Abstract

Upgrading of the biomass-derived levulinic acid (LA) with the activation of carbonyl functional groups is a pivotal reaction in converting biomass into high-value-added products. Herein, we reported a modified strategy to synthesize highly dispersed noble-metal-free bimetallic NiCu alloy nanoparticles (NPs) from metal–organic frameworks for the selective hydrogenation of LA, in which the ligand effect between Ni and Cu plays a crucial role under relatively mild conditions.

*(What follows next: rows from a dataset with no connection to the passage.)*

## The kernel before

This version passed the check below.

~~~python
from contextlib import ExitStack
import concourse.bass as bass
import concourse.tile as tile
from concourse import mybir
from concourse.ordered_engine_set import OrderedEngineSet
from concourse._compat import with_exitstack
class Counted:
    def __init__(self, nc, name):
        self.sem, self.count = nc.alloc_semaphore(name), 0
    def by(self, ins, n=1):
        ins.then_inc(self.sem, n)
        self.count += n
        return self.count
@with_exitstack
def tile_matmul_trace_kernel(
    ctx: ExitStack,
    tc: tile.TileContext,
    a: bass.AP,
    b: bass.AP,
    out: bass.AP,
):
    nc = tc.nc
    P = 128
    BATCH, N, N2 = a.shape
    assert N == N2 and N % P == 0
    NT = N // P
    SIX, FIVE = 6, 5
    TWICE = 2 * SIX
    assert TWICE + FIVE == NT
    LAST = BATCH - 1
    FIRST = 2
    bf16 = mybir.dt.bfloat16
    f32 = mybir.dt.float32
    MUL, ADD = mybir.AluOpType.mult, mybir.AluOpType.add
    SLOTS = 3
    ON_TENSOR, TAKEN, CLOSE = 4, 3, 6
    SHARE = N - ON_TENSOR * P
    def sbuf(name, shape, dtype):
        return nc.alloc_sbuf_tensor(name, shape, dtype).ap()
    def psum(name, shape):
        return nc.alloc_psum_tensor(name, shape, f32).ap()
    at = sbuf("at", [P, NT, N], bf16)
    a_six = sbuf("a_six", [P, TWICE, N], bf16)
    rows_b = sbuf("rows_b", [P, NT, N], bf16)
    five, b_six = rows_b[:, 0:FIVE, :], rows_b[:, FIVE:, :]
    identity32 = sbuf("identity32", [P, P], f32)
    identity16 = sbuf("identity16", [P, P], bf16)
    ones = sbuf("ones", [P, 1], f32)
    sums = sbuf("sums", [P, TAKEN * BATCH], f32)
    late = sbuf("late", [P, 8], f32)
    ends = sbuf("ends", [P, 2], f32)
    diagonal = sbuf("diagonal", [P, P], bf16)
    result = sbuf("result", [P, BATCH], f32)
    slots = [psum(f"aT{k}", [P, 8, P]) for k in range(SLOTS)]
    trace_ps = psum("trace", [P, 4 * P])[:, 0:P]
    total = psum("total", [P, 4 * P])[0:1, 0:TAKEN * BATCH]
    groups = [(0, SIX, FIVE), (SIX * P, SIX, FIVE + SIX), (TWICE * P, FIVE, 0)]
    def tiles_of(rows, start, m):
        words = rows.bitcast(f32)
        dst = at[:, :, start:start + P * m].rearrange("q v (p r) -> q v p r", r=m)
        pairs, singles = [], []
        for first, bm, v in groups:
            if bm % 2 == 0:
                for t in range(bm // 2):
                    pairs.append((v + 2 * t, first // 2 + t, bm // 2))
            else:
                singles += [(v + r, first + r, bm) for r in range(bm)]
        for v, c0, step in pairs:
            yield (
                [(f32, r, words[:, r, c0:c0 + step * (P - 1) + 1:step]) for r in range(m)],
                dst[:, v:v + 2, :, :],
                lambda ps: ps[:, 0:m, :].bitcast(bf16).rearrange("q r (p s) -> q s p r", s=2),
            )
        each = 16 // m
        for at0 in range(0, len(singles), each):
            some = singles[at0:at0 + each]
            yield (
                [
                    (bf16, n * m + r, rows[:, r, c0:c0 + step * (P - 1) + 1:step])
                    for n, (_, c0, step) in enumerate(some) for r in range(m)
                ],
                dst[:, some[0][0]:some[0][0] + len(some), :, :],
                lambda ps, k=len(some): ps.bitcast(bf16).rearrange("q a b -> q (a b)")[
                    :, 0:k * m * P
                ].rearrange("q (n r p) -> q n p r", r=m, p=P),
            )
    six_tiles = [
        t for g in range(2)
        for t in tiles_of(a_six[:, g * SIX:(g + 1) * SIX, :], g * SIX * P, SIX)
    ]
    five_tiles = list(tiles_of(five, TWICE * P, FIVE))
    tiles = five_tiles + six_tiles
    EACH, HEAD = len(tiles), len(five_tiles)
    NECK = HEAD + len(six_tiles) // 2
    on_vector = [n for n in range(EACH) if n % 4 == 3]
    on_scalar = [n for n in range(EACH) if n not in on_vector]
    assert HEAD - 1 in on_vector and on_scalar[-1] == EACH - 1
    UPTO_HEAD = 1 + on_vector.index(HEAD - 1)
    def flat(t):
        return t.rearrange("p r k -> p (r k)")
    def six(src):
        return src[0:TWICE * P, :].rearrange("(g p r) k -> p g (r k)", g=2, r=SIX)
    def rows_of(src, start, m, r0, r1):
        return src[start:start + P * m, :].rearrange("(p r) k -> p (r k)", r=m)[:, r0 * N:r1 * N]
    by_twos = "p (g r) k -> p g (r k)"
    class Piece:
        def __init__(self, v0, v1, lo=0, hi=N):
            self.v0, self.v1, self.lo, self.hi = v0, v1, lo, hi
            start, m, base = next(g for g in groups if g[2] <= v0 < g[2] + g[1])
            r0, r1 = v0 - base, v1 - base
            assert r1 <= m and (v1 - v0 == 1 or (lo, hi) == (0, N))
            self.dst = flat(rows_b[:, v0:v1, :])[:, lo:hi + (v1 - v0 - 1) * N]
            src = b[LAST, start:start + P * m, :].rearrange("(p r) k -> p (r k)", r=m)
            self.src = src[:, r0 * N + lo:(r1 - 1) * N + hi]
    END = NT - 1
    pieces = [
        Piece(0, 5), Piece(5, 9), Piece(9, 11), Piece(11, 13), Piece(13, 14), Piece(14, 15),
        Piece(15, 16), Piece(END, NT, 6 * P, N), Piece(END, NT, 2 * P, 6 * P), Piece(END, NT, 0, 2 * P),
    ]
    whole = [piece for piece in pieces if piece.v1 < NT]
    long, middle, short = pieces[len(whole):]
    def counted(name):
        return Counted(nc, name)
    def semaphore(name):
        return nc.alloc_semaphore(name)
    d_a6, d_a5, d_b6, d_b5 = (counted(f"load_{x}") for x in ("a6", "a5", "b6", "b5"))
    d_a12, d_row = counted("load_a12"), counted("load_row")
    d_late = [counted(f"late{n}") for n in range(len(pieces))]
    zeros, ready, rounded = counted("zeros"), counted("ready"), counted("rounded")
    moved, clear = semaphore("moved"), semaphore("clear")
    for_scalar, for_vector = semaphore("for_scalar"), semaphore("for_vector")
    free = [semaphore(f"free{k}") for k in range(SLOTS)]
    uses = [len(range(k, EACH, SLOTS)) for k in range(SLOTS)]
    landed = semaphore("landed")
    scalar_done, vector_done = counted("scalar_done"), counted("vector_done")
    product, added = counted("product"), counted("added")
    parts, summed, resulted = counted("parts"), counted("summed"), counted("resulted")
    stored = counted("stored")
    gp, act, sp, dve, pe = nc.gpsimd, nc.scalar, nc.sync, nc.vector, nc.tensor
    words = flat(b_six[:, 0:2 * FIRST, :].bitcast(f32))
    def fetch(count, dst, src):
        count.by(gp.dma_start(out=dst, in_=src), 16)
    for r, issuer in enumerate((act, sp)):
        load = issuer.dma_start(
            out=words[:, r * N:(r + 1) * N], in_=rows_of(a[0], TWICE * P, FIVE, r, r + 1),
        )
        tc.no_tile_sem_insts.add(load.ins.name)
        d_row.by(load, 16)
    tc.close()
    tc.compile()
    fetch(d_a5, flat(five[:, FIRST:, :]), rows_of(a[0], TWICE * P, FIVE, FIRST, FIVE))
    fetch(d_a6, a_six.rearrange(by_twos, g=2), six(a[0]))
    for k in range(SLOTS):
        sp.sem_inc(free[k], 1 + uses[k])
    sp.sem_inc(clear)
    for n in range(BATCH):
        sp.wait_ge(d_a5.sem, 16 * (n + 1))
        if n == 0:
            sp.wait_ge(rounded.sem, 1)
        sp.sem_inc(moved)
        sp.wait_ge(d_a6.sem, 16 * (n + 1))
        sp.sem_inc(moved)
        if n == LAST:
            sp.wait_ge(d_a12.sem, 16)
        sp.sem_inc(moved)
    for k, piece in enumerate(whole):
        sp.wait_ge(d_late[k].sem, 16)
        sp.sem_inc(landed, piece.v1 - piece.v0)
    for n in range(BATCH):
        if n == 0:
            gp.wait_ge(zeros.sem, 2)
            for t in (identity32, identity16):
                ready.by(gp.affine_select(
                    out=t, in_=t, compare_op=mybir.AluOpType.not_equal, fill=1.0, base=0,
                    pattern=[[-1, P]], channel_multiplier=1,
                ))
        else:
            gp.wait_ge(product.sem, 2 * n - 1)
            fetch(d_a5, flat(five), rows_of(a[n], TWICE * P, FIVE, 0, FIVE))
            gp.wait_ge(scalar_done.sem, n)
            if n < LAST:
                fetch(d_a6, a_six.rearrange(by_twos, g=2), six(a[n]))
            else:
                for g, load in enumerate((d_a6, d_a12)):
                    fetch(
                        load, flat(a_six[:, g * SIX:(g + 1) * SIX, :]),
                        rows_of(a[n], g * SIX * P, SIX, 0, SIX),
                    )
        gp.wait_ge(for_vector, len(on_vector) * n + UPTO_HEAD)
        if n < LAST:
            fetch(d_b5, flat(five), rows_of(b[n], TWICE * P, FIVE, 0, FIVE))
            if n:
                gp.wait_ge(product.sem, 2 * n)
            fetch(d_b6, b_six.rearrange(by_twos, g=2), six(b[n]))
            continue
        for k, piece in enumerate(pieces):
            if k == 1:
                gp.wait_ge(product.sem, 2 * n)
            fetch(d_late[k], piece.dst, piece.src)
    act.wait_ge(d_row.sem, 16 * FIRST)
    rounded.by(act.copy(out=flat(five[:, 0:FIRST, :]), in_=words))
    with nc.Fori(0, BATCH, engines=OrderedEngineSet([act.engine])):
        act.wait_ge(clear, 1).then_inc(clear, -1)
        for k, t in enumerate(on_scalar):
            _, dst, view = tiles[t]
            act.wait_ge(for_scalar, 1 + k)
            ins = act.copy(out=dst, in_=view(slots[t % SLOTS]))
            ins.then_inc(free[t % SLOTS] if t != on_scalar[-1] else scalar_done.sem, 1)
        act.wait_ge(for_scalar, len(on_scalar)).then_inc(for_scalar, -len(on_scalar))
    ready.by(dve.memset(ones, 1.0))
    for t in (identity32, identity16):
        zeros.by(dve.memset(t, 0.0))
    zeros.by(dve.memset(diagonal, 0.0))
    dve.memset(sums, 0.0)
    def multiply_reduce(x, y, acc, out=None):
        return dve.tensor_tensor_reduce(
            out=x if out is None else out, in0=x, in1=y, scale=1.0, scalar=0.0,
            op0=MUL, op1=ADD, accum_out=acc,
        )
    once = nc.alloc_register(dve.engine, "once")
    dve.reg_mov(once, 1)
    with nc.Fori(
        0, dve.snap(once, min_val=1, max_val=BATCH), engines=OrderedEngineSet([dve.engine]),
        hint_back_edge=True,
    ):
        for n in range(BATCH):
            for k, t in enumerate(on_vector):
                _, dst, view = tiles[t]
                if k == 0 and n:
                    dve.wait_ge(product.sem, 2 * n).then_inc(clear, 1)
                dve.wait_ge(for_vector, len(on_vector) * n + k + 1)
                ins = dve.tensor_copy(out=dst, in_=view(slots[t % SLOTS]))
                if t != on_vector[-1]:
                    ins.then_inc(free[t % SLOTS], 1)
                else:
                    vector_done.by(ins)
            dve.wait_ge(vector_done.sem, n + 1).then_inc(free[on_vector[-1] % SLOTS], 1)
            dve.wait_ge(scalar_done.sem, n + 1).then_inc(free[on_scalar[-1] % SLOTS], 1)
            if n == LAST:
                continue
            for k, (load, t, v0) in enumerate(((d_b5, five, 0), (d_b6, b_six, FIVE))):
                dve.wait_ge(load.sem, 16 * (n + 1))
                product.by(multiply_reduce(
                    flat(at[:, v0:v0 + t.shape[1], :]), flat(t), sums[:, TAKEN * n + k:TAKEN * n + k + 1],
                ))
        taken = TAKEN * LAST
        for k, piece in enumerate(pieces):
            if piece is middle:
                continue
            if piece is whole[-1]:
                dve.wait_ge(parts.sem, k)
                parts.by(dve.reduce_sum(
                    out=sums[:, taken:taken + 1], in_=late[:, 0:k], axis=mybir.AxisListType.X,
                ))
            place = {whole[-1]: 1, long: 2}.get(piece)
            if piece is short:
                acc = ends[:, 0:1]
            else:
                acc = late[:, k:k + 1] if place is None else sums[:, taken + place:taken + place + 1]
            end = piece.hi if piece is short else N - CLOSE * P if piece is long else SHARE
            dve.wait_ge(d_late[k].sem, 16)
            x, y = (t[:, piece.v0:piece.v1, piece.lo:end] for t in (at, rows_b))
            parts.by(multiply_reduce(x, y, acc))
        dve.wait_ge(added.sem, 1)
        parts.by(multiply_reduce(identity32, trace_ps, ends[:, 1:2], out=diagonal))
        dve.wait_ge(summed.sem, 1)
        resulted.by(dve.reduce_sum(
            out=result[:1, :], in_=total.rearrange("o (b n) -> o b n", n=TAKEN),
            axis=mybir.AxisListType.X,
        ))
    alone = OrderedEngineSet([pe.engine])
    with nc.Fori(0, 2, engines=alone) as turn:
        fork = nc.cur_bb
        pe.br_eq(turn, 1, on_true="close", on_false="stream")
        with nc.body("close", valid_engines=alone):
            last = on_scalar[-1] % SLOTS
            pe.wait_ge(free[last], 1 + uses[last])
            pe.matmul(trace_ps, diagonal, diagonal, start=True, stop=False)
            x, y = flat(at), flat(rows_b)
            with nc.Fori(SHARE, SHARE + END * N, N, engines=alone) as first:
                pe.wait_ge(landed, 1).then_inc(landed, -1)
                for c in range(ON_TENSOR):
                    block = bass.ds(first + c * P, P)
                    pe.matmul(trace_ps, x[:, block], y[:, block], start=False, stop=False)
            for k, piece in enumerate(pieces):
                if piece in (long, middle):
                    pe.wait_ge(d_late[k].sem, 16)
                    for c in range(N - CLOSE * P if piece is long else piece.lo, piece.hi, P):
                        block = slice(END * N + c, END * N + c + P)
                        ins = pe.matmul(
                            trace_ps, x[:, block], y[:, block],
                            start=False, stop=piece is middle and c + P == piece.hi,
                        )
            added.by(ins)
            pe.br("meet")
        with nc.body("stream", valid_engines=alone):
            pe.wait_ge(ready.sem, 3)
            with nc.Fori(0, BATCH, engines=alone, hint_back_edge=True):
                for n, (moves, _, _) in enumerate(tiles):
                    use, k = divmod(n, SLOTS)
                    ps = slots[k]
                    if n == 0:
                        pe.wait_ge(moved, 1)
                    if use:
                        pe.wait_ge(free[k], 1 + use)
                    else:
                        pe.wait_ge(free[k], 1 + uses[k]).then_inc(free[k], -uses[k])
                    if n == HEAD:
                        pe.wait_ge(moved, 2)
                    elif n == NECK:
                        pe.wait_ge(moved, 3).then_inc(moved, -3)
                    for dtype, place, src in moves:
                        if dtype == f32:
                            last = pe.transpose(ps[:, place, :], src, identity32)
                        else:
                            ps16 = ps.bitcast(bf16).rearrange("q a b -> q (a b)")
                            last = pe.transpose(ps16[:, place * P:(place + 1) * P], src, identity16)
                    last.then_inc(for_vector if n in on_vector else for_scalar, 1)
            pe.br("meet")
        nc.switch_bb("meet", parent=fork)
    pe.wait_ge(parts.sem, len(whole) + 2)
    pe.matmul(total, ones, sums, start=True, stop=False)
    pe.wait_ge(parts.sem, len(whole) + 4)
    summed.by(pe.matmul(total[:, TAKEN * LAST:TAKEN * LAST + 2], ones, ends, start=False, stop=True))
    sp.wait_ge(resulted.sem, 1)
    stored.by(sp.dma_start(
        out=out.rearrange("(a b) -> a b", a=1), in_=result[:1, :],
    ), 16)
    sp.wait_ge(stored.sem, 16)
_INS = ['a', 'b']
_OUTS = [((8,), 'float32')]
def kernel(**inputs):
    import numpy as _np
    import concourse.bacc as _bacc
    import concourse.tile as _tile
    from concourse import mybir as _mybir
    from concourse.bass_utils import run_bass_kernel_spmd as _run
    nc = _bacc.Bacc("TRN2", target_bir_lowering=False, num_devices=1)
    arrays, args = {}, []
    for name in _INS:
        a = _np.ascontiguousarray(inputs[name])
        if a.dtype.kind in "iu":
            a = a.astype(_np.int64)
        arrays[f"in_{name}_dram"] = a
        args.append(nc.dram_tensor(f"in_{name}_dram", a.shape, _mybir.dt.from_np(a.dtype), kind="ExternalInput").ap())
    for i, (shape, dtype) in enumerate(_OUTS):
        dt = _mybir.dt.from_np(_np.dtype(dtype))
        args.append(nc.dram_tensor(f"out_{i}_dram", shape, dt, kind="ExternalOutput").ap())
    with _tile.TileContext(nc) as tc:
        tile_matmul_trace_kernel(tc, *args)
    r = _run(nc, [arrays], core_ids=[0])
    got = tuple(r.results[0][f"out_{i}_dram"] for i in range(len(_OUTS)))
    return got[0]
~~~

Among the tested catalysts, the catalyst with a Ni/Cu ratio of 1:2 presented the best catalytic performance in comparison with the homometallic Ni/Cu and bimetallic catalysts with different ratios; an outstanding yield of 93.9% was obtained for γ-valerolactone (GVL). Both experimental studies and characterization analyses verified that the ligand effect is responsible for the excellent catalytic performance. A possible reaction pathway for the samples in the LA hydrogenation process is proposed; after dissociation of adsorbed H2 on the NiCu alloy surface, reactant LA is adsorbed and activated by NPs with the formation of intermediate, and through a self-condensation reaction to form products. The straightforward synthesis, superior performance, and high stability make these noble-metal-free bimetallic NiCu nanoparticles very attractive for the transformation of various biomass-derived sources into valuable products.